Figure 3. Typical images in three different image sets extracted from the same video data with different frame rates. The first row contains four images located at 4 (change point), 5, 40 (change point), and 41 from the first set of extracted 49 images (1 frame per second); the second row contains four images located at 7 (change point), 8, 79 (change point), and 80 from the second set of extracted 98 images (2 frames per second); and the third row contains four images located at 19 (change point), 20, 198 (change point), and 199 from the third set of extracted 245 images (5 frames per second).

Our quadratic weight test statistics are able to detect these two change points.
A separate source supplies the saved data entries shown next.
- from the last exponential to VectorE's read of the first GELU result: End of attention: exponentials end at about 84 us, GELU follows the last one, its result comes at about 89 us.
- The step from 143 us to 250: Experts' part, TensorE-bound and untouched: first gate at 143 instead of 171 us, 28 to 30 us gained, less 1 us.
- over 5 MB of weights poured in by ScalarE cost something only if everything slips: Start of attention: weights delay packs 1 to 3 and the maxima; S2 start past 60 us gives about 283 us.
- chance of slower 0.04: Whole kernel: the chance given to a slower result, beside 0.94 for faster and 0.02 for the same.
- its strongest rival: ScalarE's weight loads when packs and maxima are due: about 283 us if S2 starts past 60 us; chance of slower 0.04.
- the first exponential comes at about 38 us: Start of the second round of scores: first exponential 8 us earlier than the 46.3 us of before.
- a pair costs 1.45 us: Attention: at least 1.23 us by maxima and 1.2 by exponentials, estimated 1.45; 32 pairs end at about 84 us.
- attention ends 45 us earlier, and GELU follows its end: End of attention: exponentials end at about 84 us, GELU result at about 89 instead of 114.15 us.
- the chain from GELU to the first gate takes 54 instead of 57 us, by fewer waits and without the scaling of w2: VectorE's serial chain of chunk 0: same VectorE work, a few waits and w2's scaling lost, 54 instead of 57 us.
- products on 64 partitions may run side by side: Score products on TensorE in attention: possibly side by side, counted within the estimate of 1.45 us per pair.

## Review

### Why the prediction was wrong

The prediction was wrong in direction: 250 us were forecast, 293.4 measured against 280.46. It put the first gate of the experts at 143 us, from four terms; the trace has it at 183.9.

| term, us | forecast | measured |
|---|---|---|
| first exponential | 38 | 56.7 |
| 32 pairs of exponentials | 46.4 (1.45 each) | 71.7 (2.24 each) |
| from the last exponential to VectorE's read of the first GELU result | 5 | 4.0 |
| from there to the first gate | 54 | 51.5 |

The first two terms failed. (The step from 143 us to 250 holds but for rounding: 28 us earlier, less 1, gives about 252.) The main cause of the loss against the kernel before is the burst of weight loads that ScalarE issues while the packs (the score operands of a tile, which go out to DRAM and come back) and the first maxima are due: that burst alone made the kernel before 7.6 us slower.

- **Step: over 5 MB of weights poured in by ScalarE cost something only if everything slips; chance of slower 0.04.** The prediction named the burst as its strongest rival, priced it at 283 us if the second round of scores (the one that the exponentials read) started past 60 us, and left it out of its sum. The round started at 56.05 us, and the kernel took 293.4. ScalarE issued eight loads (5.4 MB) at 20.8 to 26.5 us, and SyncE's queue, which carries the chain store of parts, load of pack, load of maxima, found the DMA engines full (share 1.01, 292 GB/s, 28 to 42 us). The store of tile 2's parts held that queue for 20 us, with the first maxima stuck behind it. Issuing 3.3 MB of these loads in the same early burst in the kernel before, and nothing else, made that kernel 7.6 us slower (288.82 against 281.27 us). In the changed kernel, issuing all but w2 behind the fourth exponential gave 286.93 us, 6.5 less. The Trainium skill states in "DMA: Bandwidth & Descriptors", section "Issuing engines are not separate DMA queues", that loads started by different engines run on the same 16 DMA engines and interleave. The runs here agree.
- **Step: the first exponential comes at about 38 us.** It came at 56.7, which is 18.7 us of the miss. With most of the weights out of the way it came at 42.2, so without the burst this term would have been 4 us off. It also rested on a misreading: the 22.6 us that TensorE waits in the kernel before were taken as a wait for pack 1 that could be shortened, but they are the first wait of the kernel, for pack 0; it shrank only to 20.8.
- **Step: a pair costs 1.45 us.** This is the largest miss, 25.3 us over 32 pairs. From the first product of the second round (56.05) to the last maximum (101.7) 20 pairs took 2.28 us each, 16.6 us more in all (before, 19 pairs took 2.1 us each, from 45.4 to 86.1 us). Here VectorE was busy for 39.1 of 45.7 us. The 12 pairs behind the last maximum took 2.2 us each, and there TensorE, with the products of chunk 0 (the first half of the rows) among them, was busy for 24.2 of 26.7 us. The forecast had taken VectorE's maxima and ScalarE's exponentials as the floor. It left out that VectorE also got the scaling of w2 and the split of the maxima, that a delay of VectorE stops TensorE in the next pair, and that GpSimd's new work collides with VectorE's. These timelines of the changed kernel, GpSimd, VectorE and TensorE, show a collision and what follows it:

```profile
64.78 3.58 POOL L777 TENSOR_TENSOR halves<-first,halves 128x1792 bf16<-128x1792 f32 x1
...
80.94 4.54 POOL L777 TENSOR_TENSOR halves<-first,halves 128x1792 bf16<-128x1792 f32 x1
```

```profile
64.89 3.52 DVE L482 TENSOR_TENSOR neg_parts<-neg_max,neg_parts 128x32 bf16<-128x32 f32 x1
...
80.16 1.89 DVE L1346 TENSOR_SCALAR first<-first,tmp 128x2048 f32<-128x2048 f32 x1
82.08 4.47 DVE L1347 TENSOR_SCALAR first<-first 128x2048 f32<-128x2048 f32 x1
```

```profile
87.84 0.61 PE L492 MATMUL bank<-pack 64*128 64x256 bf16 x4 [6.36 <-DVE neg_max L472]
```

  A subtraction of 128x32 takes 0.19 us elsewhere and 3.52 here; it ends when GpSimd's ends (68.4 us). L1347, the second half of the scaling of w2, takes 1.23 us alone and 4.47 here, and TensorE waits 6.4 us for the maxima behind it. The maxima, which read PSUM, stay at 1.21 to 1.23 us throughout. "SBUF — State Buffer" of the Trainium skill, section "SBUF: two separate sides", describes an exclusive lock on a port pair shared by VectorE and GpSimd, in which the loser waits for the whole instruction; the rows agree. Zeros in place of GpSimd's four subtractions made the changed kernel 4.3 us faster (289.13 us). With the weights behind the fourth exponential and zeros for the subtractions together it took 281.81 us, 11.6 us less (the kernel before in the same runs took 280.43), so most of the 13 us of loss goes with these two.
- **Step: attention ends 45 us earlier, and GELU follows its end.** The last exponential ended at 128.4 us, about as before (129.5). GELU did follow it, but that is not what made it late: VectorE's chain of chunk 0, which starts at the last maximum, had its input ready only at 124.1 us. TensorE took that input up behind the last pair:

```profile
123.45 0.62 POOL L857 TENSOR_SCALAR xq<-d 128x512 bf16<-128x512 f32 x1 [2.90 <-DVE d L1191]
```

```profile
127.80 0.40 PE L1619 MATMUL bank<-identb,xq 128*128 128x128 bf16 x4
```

We compared them to the graph-based change point estimates by applying the method of SHP${}^{*}$ and MST${}^{*}$ once to the whole sequence. As shown in Table 4, all tests are significant at a level 0.05 except the quadratic weight $w_k\left(0\right)$ for the size of 49 returns a p-value 0.067; $w_k\left(0\right)$ and $w_k(n$) give the estimates of the second and first change points, respectively; $w_k(n/2)$ gives the same estimates of change points as $w_k\left(n\right)$, and both cannot give the estimates of the second change point, such as SHP${}^{*}$ and MST${}^{*}$. Thus, we recommend these two weights $w_k\left(0\right)$ and $w_k\left(n\right)$ for detecting the departure and arrival of the bee.

Table 4. Estimated change points for the $w_k\left(0\right)$, $w_k(n/2)$, $w_k\left(n\right)$, MST${}^{*}$, and SHP${}^{*}$, based on extracted 49, 98, and 245 images; n are the sample sizes and $k^{*}$ are the change point locations.

n	49			98			245
$k^{*}$	4	40		7	79		19	198
$w_k\left(0\right)$		41			82			206
$w_k(n/2)$	4			8			19
$w_k\left(n\right)$	4			8			19
MST${}^{*}$	4			7			19
SHP${}^{*}$	4			7			19

6. Discussion

This paper mainly focuses on single change point detection. However, it is possible to extend our method and apply the WC statistic to the detection of multiple change points. An approach recommended in the literature is to select data intervals where there is evidence for a single change point. Some researchers suggested penalty procedures based on either the adaptive lasso [39] or smoothly clipped absolute deviation [40,41,42]; others applied CUSUM statistics [4,43,44,45]. As long as the aforementioned intervals have been chosen, one could use tests based on WC. If the tests are rejected for some of the intervals, then the change point can be estimated by (24).

It would also be of interest, although challenging, to consider other quadratic weights, such as $w_k(n/4)$ and $w_k(3n/4)$, as these statistics may be more powerful to detect some change points that are close to the third-quarter and quarter positions of the sequence. The eigenvalues of these quadratic terms may not have recursive formulas.